Common Mistakes to Avoid in Indiana Separation Agreements
Separation agreements in Indiana are often executed by individuals who are going through or have already completed marital dissolution in Indiana. They frequently mischaracterized as waivers of spousal maintenance or agreements not to exercise certain visitation or parenting time rights. While it is generally advisable to have a separation agreement prepared no matter what form of divorce is being pursued, many clients rush into agreeing to one without knowing the consequences and this can end up having a negative impact on particular terms of a decree or the ability to modify its provisions down the road.
One of the more common mistakes is using a separation agreement to waive spousal maintenance or an award of child support. While a waiver of the right to spousal maintenance is permitted by Indiana law, it is very likely that any attempt to do so will not be effective unless both parties are legally separated under Indiana law. Indiana Code § 34-55-6-2 authorizes an agreement to waive spousal maintenance "made after the commencement of a proceeding separating the parties."
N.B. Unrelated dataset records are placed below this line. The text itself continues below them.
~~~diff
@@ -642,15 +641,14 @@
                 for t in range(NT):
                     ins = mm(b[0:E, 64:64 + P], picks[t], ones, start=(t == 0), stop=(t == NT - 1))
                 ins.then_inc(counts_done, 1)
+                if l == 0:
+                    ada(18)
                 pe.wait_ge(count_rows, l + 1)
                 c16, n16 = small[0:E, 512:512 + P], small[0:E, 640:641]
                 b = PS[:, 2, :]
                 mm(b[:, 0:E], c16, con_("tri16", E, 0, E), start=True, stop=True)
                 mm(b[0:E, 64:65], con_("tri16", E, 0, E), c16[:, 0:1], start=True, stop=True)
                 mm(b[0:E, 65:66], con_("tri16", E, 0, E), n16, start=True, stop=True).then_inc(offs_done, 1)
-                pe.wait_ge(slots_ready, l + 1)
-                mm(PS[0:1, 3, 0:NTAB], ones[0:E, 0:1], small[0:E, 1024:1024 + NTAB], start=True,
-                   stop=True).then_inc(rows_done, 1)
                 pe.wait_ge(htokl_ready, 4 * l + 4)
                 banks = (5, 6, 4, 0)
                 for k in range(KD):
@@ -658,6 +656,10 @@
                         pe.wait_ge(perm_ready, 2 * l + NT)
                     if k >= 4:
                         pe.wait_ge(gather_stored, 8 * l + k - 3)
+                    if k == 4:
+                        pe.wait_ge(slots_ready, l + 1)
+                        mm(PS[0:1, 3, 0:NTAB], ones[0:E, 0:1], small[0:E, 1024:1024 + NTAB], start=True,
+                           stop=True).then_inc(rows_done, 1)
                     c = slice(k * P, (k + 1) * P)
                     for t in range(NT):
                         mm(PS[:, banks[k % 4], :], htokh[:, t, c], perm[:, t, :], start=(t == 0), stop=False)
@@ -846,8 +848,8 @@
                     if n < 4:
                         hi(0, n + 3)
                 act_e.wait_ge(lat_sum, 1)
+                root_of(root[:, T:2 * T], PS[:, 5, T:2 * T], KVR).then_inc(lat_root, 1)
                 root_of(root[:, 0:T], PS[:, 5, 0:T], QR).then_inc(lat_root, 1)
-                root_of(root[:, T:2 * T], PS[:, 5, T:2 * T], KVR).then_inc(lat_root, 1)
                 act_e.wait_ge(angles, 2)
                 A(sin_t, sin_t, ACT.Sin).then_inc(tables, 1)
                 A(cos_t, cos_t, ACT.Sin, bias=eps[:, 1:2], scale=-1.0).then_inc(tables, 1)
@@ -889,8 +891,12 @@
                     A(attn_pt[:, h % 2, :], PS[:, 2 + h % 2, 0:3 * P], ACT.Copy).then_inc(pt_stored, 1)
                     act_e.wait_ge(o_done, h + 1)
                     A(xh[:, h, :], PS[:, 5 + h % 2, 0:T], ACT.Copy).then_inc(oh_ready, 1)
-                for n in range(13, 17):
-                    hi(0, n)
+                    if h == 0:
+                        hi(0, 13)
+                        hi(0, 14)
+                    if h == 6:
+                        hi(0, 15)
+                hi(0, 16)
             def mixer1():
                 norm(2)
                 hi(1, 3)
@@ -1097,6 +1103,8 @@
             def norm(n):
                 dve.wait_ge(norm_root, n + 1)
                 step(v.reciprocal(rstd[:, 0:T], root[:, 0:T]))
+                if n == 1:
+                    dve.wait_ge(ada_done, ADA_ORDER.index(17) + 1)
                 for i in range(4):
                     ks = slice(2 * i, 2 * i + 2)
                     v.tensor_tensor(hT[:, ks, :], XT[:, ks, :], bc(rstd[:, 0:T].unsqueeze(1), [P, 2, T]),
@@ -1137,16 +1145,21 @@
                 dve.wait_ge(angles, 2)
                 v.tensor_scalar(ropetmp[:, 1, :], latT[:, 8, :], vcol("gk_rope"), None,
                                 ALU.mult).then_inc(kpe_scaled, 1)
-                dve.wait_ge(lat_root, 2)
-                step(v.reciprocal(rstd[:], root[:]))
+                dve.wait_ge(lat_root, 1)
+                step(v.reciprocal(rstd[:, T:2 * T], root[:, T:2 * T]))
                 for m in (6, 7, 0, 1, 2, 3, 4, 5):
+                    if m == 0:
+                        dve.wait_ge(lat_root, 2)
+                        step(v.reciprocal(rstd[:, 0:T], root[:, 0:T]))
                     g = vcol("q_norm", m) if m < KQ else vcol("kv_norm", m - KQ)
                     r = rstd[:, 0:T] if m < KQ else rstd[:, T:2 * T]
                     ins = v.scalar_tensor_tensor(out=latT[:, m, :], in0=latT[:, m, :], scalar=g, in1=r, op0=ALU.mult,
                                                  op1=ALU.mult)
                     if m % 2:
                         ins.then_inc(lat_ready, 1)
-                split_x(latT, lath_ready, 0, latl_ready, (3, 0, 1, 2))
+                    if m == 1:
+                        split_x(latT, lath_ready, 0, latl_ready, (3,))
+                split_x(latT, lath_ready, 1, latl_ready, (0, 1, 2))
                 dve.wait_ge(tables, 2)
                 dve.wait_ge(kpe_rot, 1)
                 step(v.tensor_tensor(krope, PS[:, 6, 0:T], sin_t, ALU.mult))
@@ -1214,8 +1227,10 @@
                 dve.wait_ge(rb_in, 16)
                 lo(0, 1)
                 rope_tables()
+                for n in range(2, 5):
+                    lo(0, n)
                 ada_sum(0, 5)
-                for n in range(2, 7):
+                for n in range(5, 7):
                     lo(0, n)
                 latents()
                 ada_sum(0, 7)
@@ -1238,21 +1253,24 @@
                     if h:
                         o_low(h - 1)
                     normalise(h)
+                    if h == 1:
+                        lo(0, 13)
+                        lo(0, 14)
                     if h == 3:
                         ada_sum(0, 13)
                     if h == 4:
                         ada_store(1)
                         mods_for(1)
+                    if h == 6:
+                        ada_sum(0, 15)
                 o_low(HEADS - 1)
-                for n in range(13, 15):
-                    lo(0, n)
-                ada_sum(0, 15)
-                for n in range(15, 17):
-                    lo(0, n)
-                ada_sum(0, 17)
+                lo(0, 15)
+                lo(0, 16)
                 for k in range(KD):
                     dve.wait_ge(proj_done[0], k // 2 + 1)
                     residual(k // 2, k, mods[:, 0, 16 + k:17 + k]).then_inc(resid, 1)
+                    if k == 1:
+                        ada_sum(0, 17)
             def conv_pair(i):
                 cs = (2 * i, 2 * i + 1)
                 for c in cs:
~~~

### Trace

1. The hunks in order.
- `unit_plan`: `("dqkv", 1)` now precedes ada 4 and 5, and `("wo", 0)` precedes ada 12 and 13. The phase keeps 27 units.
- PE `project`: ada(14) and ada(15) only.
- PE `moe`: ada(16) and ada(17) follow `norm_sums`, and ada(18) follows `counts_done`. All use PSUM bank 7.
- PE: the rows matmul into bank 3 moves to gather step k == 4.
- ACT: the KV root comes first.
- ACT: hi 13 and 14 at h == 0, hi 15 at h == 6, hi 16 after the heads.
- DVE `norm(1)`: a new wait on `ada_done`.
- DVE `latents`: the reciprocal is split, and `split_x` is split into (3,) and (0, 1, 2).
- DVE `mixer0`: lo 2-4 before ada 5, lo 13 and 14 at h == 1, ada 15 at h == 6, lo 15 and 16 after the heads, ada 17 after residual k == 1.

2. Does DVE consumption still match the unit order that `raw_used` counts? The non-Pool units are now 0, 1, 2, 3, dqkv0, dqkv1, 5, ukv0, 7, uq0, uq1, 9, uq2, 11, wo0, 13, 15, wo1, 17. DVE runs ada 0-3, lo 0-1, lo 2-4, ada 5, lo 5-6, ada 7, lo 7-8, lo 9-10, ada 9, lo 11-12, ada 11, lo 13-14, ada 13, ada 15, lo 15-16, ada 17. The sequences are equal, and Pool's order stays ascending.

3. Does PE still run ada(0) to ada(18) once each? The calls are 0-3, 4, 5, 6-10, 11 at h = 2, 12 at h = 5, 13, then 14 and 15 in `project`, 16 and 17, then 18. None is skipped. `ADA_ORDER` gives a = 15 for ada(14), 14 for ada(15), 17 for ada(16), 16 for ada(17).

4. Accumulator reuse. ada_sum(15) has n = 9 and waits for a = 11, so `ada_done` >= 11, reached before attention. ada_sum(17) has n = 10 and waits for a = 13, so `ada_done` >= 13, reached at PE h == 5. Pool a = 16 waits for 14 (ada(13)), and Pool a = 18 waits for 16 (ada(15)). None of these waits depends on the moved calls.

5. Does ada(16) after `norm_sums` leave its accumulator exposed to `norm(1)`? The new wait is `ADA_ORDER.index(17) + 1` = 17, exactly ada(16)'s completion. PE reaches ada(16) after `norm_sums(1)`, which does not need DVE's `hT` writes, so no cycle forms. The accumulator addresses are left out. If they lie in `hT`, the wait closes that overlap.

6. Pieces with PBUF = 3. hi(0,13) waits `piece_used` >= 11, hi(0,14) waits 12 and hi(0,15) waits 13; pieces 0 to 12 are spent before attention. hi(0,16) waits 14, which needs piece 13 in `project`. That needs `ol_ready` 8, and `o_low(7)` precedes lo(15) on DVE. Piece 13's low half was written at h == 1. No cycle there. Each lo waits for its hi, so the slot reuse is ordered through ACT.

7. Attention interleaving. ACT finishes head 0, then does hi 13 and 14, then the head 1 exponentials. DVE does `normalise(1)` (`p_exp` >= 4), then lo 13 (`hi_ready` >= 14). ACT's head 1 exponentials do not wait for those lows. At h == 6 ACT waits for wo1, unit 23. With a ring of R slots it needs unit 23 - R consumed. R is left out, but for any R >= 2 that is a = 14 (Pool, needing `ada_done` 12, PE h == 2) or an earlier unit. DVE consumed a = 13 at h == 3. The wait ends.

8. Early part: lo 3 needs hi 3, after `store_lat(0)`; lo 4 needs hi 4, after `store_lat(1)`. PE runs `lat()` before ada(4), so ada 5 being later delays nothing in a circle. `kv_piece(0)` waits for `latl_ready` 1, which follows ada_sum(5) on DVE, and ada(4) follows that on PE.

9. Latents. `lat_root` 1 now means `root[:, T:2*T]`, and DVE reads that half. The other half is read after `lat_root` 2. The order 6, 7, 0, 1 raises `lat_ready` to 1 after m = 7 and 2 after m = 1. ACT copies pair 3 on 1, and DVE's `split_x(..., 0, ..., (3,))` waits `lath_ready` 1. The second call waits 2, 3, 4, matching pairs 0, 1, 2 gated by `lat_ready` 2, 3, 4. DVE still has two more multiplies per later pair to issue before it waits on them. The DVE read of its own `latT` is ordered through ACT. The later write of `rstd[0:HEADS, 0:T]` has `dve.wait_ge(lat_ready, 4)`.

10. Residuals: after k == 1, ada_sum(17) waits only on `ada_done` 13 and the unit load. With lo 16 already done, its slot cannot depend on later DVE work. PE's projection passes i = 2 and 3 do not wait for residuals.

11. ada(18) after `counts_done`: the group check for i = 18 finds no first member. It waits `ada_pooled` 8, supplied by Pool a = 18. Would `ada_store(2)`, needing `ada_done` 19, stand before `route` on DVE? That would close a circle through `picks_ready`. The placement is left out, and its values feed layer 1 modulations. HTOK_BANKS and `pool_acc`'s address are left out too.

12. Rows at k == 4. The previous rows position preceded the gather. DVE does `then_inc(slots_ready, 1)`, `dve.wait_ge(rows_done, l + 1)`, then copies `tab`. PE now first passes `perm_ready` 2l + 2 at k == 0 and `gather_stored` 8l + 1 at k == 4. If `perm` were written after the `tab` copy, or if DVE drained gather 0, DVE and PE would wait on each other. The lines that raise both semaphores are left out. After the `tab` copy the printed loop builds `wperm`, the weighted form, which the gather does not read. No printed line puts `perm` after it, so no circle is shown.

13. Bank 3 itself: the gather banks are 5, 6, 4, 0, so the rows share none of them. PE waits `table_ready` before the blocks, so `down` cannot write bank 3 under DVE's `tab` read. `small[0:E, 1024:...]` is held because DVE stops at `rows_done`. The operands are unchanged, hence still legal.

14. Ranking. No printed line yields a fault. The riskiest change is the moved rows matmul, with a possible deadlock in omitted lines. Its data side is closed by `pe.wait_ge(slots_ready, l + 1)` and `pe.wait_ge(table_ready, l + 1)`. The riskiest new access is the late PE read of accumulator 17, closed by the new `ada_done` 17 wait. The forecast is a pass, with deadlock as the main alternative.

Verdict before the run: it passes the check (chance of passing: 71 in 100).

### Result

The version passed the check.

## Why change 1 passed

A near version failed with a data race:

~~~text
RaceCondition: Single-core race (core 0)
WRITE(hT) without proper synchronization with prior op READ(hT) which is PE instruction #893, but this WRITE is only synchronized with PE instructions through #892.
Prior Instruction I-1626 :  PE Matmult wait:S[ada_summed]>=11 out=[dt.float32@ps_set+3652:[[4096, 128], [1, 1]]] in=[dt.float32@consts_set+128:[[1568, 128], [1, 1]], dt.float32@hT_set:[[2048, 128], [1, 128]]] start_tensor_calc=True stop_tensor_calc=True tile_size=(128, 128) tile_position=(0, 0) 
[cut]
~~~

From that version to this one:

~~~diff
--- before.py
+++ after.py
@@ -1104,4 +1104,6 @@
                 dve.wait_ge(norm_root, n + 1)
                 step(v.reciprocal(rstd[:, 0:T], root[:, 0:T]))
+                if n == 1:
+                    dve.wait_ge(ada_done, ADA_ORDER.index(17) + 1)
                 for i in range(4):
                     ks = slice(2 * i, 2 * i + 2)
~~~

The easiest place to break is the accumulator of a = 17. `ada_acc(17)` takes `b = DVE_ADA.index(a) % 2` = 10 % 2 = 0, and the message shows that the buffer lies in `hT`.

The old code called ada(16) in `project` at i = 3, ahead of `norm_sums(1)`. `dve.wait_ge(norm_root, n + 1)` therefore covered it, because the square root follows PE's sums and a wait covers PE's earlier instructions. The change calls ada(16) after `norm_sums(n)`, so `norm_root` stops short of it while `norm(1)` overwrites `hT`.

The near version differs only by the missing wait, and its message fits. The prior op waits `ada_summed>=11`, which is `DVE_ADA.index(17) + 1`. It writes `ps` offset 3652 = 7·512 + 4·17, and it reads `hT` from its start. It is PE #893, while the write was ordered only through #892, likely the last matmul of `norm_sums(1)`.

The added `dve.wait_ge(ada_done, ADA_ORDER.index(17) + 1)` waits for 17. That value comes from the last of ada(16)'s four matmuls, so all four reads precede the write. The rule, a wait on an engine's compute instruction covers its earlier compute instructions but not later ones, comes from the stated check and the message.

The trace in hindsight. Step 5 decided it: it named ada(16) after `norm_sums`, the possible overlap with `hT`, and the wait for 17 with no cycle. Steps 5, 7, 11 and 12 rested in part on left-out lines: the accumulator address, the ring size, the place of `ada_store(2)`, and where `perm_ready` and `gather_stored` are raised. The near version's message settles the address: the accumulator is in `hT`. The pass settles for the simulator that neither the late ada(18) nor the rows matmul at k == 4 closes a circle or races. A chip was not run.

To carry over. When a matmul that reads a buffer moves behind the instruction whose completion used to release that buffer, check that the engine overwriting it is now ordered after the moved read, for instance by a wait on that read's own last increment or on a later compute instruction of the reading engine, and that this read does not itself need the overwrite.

A line of recent Indiana appellate opinions has held that the phrase "separating the parties" means actually obtaining a legal separation. Similar to the requirement of legal separation for the court to have jurisdiction over a child custody proceeding, I. C. § 31-17-2-1, Indiana trial courts have held that a separation agreement must be entered as part of a legal separation proceeding for any provision waiving spousal maintenance to be enforceable . Without that specific step in the case, the separation agreement, including any waiver of spousal maintenance, is largely unenforceable and may be set aside or ignored by a court on that basis alone.
Of course, the court may be able to retain jurisdiction over spousal maintenance after entry of the final decree if there are issues related to property disposition claims pending in the case, and a separation agreement may be particularly useful as a result.
Another frequent issue is lack of consideration for the terms of both parties’ respective estate plans. For example, one party may have certain provisions in a will or trust for the benefit of the other spouse in the event that the spouse predeceases that party. It is also common for a former spouse to be named as beneficiary of both a life insurance policy and retirement plan. The separation agreement only addresses these terms with respect to the provisions of an Indiana divorce decree, but arguably is ineffective in changing the terms of the will or trust that is at issue. Further, the decree itself ultimately may not be effective until the separation agreement is entered as an enforceable judgment. Because Indiana requires dissolution provisions to be merged into a court decree, interlocutory orders may not be enforced after the final decree is entered.
It is important to understand what a separation agreement can and cannot accomplish, some specific features of the agreement, and when it may not be enough to achieve all the goals of the parties.